I received a interesting comment from ParallelAxiom, a parallel programming expert, on my post titled “When Amdahl’s law is inapplicable?” His comment made me re-think my post. I must show an example to hammer my point. Thus, I have added an example to the original post and I am adding this new post just so the RSS subscribers can see this update as well. Please look at the original article first in case you have not read it.
Think about pipeline workloads. Lets use a simple example of a workload called Rank. Rank compares a set of input strings in a file to a given search string and returns the N most similar strings to the search string.
There are three stages in a particular implementation of Rank:
S1. Read input string — this is sequential
S2. Compute similarity score by comparing to search string — multiple strings can be compared concurrently
S3. Insert string in a heap sorted according to the similarity score. Drop the element with the lowest similarity score in case the heap has N+1 elements after the insertion. — this is a critical section in a naive implementation.
Now in the above code, there are three distinct loops that can be done one after the other in which case #1 and #3 will be your Amdahl’s serial portions (where only a single thread exists). However, I can be smart and write this code as a pipeline where S1, S2, and S3 run concurrently and communicate via work-queues.

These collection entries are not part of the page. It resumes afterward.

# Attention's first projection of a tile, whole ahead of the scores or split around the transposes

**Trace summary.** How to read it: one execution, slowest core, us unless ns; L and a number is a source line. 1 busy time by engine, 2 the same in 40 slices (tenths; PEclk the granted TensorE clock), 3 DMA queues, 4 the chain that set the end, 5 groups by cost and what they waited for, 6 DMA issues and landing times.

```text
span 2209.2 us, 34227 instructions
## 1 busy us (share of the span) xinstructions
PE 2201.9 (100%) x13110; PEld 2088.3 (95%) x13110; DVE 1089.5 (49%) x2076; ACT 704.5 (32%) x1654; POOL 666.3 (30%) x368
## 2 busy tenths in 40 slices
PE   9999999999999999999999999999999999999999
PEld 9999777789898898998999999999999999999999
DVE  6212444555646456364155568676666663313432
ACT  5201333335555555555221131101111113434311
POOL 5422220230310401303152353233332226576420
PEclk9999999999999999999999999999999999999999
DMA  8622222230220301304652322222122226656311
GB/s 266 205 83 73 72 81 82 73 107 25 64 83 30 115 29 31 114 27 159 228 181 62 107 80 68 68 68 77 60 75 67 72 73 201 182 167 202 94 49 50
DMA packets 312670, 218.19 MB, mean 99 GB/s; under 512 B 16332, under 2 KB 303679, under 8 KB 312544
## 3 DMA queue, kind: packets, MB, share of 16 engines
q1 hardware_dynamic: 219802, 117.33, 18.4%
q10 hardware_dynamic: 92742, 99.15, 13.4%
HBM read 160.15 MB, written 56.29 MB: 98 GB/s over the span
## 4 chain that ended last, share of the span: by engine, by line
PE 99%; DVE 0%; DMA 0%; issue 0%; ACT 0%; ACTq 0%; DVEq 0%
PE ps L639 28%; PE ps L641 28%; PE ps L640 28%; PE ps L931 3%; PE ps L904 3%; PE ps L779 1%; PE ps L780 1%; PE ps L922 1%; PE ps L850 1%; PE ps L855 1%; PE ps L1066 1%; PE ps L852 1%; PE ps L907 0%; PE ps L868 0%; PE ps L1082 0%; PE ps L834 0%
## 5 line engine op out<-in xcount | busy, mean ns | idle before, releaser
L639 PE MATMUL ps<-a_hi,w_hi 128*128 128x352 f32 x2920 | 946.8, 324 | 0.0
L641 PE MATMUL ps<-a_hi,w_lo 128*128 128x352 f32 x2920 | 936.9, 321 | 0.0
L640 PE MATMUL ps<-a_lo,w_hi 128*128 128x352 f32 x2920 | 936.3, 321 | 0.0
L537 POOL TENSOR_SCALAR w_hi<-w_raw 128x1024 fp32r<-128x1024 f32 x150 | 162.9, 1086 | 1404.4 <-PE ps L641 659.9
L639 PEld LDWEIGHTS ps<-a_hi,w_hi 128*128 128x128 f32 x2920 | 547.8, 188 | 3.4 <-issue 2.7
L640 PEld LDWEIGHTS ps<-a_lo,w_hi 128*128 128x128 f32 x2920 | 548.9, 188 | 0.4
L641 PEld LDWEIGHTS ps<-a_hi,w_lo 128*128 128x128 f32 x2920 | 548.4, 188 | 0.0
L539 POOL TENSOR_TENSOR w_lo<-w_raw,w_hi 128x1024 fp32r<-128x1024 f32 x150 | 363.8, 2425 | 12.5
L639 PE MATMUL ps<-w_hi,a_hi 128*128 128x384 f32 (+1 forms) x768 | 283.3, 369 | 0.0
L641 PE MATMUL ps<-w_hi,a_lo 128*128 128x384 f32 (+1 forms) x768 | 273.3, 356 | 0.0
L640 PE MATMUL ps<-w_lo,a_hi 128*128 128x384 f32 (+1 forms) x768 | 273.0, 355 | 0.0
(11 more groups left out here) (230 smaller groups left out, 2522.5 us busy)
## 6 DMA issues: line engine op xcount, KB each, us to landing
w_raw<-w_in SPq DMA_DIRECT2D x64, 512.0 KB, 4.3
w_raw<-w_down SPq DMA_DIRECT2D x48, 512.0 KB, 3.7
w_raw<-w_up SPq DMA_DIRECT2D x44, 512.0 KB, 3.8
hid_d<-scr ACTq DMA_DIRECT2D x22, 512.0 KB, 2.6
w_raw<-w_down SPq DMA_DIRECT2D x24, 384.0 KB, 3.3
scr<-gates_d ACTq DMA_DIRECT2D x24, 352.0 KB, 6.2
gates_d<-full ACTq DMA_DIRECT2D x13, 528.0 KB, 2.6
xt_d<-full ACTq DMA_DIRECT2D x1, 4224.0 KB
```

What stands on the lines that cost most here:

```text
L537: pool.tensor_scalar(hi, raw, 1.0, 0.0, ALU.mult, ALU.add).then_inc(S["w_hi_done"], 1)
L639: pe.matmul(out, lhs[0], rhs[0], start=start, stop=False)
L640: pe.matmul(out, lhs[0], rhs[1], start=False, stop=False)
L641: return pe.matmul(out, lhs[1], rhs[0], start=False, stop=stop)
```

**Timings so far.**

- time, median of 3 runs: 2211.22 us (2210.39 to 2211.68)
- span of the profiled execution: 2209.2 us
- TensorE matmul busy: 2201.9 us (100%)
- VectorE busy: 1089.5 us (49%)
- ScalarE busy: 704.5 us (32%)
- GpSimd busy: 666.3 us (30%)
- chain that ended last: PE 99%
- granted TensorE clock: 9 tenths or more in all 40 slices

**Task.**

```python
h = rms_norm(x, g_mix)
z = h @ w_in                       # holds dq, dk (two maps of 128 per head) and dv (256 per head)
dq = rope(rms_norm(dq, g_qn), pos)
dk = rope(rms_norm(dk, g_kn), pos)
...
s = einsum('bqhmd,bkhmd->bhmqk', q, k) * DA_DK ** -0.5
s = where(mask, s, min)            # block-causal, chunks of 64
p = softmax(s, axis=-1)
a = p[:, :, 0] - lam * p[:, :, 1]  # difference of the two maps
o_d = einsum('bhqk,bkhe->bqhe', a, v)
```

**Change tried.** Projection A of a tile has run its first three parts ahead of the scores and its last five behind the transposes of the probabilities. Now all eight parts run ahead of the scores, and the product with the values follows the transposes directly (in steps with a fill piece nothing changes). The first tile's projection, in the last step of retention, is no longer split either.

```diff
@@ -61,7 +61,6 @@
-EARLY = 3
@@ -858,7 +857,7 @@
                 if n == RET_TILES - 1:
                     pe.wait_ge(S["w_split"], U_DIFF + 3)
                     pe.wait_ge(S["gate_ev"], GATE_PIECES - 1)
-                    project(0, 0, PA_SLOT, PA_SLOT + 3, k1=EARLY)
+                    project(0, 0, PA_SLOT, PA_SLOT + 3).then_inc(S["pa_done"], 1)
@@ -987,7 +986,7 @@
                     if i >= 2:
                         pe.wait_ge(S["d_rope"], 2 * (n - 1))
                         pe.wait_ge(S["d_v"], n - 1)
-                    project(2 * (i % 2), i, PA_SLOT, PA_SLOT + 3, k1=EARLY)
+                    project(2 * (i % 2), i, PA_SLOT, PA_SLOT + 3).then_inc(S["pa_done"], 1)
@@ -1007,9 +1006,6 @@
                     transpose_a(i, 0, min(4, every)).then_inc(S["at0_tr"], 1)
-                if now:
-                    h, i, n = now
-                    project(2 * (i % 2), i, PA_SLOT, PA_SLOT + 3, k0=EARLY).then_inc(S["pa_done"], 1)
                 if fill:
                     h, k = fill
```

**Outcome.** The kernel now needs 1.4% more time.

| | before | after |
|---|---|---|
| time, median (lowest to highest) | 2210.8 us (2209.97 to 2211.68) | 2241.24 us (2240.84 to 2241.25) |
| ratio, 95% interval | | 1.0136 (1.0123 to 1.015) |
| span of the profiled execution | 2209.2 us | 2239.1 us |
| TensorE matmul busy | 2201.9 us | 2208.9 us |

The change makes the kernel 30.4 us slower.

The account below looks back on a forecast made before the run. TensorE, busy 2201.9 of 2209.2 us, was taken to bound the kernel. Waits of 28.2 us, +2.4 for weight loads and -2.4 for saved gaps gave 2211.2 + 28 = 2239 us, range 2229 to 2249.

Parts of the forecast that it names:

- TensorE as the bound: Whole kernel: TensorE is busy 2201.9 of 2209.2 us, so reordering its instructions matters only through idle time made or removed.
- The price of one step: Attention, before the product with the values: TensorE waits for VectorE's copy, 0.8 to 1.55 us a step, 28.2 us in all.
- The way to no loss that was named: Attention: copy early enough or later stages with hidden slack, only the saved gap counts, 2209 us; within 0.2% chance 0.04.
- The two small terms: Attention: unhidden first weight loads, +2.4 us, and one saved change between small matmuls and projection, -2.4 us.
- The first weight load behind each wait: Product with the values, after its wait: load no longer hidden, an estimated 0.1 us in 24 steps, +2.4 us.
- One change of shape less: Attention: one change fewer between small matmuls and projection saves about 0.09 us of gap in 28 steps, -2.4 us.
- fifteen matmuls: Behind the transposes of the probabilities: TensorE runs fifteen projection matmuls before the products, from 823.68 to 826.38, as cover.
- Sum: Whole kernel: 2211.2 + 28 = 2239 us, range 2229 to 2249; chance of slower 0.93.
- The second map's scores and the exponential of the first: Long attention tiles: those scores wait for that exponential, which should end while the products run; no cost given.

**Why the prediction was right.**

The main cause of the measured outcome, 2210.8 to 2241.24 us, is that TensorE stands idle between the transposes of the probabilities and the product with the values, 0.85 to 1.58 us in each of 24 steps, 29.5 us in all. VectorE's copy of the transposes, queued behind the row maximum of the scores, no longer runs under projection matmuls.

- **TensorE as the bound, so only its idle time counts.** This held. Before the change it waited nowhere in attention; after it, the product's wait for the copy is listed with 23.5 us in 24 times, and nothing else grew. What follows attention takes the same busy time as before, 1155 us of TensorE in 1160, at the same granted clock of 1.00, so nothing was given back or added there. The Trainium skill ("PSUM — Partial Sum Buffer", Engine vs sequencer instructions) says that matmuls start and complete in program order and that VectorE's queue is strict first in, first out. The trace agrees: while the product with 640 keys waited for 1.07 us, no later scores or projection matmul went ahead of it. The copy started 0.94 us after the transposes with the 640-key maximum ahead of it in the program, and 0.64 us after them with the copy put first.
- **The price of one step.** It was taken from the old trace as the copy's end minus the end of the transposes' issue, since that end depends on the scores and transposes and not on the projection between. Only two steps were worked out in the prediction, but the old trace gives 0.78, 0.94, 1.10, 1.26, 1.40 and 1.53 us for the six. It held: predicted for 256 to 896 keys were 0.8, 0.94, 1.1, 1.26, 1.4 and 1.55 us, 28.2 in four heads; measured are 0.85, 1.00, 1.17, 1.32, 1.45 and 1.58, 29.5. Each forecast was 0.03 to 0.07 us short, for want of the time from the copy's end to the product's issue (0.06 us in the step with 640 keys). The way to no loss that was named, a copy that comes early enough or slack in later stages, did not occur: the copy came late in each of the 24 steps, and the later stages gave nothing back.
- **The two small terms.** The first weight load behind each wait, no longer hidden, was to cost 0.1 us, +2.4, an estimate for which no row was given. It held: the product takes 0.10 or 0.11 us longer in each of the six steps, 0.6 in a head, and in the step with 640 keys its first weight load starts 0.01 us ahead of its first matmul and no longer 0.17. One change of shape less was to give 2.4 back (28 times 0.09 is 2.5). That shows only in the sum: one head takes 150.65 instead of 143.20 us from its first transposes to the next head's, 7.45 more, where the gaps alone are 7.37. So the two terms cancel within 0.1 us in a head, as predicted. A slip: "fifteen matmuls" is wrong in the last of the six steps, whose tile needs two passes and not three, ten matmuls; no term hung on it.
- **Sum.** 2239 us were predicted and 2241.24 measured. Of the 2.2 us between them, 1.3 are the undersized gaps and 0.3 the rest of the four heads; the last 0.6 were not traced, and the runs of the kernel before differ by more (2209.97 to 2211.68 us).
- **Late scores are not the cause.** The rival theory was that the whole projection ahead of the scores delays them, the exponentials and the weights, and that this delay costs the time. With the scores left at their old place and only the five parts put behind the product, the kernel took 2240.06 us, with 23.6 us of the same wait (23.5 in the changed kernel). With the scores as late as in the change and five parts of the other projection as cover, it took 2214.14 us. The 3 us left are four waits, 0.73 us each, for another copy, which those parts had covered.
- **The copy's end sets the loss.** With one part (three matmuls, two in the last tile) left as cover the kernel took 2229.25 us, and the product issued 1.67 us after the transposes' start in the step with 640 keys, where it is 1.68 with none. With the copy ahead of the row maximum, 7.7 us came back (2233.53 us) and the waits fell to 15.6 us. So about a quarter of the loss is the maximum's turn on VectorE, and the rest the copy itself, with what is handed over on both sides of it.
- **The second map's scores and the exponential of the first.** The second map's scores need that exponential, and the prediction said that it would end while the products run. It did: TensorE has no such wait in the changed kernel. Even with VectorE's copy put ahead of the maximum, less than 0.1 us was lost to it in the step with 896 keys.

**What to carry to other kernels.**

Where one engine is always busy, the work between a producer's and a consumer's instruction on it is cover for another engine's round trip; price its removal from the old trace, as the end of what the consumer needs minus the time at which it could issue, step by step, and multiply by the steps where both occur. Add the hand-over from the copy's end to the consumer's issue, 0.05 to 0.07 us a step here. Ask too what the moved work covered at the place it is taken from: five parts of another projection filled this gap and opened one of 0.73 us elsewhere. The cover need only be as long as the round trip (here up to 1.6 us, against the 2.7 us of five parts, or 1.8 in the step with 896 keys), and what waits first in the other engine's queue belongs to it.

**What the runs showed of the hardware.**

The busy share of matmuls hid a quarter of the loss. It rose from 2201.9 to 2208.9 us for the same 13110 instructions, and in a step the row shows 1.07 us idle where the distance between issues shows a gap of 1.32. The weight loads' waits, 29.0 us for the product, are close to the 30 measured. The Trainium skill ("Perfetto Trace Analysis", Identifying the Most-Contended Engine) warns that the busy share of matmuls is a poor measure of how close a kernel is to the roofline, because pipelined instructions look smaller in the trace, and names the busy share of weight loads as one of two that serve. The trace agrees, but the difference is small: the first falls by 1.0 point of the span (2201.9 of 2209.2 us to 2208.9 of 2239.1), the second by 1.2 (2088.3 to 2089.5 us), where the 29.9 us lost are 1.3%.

Lets suppose each iteration of S1 takes 1K cycles, S2 takes 10K cycles, and S3 takes 2K cycles. Then as I up the number of cores, eventually the throughput of this pipeline willl become limited by S3 because even if I speed up S2 to 1000 cycles per iterations (by giving it 10 cores), S3 will not speed up. Thus, once I have say 5 cores assigned to S2, more cores will not help with performance.
Now, naively (and incorrectly), people call this Amdahl’s law. No it is not Amdahl’s law because the above cannot be characterized by the Amdahl’s equation. If we use Amdahl’s, the serial code is 3K cycles and parallel core is 10K cycles. Thus, with infinite cores:
Cycles_per_iteration_with_P_cores = 3K + 10K/P
Thus, the fastest speed will be 3K cycles_per_iterations. This is obviously wrong.
The equation which characterizes this pipeline case is as follows:
Cycles_per_iteration = MAX(Cycles_per_S1, Cycle_per_S2/cores_assigned_to_S2, Cycle_per_S3);
This is my poster child example of showing why Amdahl’s doesn’t work for all non-parallel code.
For reference: In a pipeline, it matters less how much time it takes to process one string (i.e., the 3K in this case). Whats important is the rate, or throughput, at which I am processing strings.
Update: The following is a conversation I had about this example with @jmuffat on Twitter. I think it helps clarify an important point of this example:
@jmuffat said: Amdahl’s law knows only 2 types: serial or //. Your example shows things that can run concurrently and calls them serial…
My response: That is the point of my article. Amdahl’s shouldn’t be used when serial is off the critical path but ppl often make this mistake. There are hundreds of “experts” that say that any code that cannot be multithreaded is “Amdahl’s bottleneck.” I’ve a paper on critical sections. Despite my insistence, people still call critical sections Amdahl’s but as you say, they aren’t.